A heart-rending story of the triumph of spirit over circumstance.


Burning the Vines

Debut author Mazal writes of living with a violent, alcoholic father in this memoir from Down Under.

The author was born in the early 1960s in Perth, Australia, and her story focuses mainly on her childhood and teenage years. Her father, as depicted here, was never without a bottle of beer in his hand and usually had half a dozen more waiting in the wings. Her mother was just 16 when she married him in a shotgun wedding, incurring her own father’s wrath. She then endured 20 years of being physically, verbally, and emotionally assaulted, along with her daughters, before she finally threw her husband out of the house.
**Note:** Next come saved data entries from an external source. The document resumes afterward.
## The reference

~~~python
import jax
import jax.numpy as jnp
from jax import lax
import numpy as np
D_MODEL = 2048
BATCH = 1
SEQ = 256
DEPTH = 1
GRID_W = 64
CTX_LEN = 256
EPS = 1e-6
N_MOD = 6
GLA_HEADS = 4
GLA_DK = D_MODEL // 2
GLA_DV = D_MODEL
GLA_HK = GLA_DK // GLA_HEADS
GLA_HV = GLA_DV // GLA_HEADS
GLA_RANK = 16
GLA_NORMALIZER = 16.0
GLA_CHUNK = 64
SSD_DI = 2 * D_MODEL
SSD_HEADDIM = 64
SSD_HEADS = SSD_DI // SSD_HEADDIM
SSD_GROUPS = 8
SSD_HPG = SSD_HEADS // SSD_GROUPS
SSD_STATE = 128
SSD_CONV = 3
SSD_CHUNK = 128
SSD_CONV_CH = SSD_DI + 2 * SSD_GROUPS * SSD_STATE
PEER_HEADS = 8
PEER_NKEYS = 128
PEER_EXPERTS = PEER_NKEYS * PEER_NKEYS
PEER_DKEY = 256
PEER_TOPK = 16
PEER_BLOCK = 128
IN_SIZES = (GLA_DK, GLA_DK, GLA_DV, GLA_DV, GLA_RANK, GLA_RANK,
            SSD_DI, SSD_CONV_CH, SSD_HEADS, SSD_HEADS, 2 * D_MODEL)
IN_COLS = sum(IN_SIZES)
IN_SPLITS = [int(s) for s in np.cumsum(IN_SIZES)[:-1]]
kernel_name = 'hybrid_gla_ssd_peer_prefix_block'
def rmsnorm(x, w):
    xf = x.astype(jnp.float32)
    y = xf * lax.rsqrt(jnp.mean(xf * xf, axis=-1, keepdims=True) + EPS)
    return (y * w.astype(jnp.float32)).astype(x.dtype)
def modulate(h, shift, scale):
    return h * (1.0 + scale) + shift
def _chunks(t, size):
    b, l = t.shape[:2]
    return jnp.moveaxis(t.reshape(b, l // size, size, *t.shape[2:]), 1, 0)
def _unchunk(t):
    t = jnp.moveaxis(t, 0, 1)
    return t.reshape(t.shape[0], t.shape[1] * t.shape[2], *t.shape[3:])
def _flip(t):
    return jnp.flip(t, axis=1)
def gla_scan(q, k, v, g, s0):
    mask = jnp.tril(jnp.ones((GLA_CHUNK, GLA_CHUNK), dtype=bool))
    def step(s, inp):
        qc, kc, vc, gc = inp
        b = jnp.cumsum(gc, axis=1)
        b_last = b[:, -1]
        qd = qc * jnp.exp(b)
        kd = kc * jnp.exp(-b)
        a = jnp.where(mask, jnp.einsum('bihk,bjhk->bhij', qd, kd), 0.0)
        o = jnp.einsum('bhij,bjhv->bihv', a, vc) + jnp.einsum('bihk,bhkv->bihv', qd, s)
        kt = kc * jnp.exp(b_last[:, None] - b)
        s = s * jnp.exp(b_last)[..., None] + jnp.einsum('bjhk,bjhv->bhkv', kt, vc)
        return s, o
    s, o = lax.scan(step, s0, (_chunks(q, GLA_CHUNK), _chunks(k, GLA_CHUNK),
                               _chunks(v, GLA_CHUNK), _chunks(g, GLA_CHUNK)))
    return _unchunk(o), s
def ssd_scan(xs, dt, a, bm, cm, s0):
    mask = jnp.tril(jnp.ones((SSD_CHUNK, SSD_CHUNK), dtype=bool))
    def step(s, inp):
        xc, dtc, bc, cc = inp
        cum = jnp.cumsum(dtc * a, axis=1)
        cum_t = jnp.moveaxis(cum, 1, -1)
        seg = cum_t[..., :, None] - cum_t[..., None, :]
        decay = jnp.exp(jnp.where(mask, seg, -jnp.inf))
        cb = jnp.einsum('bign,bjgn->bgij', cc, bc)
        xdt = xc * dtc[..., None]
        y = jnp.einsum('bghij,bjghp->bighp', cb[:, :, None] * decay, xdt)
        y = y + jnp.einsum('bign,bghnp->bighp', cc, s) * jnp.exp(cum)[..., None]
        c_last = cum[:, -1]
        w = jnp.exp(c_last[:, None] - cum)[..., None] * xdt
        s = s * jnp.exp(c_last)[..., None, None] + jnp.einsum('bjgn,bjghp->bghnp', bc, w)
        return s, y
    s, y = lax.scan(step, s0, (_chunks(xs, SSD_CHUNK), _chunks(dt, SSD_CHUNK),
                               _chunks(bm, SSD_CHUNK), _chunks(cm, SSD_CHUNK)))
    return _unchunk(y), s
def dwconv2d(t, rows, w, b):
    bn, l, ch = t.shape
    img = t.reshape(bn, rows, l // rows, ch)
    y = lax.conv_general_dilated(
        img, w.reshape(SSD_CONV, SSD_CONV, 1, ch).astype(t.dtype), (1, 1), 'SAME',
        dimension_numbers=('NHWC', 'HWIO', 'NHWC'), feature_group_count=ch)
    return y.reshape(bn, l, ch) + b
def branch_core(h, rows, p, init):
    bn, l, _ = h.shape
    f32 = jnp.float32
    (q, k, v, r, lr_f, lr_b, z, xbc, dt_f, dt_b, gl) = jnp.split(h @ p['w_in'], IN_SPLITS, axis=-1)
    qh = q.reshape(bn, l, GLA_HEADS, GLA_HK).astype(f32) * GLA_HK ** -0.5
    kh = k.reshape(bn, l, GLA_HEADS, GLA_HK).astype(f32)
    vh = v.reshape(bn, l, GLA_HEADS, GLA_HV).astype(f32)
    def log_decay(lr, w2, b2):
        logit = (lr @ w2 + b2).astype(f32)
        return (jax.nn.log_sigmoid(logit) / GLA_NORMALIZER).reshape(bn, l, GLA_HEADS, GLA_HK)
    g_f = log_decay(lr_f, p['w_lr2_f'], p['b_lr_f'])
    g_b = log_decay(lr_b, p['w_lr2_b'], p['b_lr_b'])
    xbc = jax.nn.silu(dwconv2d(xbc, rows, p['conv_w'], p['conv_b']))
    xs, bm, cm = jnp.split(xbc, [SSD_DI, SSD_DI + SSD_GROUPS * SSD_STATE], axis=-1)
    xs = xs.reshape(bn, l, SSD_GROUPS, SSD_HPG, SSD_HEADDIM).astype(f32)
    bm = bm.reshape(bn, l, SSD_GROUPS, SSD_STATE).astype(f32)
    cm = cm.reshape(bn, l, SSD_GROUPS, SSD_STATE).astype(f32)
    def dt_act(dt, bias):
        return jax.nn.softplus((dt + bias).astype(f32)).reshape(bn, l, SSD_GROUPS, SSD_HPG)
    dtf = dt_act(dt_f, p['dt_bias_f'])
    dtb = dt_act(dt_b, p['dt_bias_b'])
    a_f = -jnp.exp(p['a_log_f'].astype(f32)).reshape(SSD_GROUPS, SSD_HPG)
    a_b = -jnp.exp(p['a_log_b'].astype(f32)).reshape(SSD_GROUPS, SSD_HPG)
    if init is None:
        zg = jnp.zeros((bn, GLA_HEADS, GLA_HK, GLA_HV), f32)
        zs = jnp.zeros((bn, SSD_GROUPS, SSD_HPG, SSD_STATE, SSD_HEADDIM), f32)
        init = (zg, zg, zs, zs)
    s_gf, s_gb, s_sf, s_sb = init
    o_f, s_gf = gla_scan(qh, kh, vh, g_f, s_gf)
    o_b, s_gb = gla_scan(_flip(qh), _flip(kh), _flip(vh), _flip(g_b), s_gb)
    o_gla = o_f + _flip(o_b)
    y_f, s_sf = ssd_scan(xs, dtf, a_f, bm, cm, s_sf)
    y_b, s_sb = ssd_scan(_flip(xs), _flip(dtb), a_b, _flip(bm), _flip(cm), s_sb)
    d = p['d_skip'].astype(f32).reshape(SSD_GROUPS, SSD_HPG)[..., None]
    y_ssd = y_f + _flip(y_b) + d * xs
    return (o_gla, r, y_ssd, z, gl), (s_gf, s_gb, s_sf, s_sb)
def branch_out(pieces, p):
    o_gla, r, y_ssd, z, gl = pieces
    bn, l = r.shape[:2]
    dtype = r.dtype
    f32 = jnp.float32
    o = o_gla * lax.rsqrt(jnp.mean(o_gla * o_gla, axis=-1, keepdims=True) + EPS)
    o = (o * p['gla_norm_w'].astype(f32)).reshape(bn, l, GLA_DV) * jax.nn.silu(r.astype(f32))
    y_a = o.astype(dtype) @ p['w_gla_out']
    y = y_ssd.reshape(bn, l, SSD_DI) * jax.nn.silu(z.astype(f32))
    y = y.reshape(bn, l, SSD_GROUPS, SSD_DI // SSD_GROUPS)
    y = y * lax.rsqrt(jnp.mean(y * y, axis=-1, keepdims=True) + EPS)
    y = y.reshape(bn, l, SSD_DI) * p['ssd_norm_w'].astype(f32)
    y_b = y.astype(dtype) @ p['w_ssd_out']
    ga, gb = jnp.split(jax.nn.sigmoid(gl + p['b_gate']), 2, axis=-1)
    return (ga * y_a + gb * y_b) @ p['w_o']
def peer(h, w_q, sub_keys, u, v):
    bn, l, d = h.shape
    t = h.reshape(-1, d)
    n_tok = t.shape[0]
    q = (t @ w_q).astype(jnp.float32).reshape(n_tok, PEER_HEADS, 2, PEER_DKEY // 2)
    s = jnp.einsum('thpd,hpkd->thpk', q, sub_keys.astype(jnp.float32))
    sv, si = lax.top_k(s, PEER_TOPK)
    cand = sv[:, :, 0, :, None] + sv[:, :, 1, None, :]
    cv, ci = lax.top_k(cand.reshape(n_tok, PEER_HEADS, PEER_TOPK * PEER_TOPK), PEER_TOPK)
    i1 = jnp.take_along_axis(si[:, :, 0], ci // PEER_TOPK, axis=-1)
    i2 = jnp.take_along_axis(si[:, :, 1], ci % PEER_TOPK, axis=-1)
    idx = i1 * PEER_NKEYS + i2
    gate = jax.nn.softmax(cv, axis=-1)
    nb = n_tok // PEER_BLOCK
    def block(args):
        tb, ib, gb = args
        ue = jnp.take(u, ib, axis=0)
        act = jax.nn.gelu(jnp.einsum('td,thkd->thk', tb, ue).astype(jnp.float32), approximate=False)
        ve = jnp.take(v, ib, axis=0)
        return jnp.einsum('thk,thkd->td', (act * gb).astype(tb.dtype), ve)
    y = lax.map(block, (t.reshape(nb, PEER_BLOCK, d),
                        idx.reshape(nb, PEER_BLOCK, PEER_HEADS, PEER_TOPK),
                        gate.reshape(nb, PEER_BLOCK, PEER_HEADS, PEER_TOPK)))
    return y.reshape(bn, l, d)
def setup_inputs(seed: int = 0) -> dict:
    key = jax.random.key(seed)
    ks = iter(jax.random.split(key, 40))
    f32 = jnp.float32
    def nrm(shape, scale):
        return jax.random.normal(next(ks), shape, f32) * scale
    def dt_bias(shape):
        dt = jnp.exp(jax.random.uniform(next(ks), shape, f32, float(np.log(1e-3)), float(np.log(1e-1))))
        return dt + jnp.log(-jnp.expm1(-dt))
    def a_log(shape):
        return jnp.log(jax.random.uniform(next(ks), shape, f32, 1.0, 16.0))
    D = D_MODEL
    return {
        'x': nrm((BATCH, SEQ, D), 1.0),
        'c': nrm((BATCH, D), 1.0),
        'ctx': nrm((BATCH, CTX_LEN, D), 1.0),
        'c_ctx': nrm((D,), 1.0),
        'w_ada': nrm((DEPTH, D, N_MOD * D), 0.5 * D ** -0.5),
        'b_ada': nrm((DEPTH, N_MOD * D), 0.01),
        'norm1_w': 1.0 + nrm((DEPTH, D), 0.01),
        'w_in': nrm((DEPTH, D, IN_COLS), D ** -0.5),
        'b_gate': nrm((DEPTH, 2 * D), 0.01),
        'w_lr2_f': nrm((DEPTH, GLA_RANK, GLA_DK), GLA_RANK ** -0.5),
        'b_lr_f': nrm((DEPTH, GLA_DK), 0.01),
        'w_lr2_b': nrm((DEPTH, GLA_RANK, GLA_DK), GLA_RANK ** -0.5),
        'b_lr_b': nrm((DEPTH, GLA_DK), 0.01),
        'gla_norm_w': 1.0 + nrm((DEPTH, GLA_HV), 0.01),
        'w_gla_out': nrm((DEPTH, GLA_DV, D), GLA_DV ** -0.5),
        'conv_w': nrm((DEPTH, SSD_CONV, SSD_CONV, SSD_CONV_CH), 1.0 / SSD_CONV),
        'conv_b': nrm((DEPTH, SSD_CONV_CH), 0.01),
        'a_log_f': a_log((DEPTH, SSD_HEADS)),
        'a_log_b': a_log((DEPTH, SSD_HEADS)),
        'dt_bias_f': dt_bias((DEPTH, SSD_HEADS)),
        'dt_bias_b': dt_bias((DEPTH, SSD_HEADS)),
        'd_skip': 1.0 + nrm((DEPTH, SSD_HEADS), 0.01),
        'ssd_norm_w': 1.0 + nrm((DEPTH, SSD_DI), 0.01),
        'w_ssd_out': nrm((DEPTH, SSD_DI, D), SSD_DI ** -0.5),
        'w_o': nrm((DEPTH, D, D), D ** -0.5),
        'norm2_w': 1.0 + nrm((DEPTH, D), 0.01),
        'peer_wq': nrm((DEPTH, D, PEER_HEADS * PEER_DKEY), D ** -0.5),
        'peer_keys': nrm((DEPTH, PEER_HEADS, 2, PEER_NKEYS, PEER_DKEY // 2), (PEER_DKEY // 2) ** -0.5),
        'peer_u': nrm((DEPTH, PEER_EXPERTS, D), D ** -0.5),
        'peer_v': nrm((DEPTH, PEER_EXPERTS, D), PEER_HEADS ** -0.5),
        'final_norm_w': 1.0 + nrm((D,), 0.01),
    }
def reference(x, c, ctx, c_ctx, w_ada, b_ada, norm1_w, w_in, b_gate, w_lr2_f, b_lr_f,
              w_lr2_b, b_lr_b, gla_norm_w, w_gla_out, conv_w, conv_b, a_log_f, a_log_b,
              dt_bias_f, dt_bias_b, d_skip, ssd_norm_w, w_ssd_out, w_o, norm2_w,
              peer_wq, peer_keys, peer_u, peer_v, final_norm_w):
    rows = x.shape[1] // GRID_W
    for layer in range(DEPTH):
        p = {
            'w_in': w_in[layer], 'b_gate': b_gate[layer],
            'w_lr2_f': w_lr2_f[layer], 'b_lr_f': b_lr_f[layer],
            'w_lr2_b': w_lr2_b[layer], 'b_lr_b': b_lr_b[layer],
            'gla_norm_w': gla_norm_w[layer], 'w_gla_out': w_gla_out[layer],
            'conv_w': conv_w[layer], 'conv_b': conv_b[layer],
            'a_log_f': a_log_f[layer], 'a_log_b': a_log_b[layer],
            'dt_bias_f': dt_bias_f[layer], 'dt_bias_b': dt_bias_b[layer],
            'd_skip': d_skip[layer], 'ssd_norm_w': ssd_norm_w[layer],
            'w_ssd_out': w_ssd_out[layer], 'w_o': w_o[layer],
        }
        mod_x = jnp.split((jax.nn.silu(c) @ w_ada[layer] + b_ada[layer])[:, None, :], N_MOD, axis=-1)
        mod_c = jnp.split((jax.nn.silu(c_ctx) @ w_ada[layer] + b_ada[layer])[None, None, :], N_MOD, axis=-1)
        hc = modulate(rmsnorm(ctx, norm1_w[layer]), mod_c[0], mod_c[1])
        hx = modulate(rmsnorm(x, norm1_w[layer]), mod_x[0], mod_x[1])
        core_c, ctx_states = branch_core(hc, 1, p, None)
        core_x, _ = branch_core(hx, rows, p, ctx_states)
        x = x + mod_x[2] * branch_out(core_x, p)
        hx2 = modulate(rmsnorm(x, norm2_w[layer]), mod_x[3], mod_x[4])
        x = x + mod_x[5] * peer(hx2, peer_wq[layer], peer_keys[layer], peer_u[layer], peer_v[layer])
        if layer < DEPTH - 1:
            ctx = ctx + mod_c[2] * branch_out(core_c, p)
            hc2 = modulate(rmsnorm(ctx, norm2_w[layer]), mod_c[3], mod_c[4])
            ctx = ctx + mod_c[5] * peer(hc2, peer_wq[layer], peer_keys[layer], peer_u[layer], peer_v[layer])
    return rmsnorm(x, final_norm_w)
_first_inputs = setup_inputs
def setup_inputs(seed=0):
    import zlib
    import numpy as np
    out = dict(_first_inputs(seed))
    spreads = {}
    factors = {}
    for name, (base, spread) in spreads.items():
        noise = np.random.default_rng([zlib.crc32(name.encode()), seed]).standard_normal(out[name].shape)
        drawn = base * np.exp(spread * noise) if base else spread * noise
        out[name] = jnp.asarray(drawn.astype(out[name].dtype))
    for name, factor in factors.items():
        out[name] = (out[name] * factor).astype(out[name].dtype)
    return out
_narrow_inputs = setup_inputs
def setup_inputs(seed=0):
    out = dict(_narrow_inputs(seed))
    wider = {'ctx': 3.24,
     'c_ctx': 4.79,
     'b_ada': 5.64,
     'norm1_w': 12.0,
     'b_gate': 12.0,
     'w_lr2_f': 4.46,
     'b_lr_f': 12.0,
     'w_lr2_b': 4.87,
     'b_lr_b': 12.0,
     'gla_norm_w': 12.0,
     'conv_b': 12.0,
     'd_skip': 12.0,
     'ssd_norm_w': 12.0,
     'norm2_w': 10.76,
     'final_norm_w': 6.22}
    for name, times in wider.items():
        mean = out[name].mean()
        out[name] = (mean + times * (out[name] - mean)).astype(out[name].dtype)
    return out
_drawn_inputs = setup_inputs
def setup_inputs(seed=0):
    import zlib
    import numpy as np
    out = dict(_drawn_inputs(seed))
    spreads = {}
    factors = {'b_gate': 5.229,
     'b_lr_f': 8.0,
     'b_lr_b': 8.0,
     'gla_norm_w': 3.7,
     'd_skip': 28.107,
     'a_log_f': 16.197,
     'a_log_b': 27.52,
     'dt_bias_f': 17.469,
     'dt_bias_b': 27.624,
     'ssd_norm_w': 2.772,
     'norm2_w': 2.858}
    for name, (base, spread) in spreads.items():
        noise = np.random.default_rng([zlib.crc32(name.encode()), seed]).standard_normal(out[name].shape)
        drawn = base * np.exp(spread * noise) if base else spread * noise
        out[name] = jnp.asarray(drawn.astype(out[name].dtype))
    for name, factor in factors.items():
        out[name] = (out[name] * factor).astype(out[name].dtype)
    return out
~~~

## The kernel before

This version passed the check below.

During her childhood, food was scarce, the author says; she and the other children were perpetually bruised and malnourished, and her own little teeth began to rot. When she was 5 or 6, she says, she and her two sisters were taken to a dentist; she was given anesthesia and awoke back in her own bed to discover that all her teeth had been pulled, earning her the nickname “Stumps,” a pejorative that followed her until the age of 14. Fortunately for the children, their maternal grandparents were loving and generous, despite their feelings about their daughter’s husband, Mazal says, but although they provided occasional respite, they didn’t live close enough to affect the kids’ daily lives. The chapters of this chilling memoir, organized according to significant events through the early part of her life, are short, evocative, and to the point. The conversational text is pleasantly sprinkled with Australian terminology, adding a local flavor: “with only the screen door between you and the mozzies, the Fremantle doctor (that’s our Aussie name for the breeze as it comes in off the ocean) would make a cool spot on the linoleum.” It could have used a stronger copy edit, but the grammatical stumbles (such as “Dad was pretty good about picking Suzanne and I up”) are minor, and overshadowed by the saga itself. Overall, it’s a painful, compelling read that shows how the author, her sisters, and her mother survived unbelievable cruelty and brutality and ultimately forged new lives for themselves.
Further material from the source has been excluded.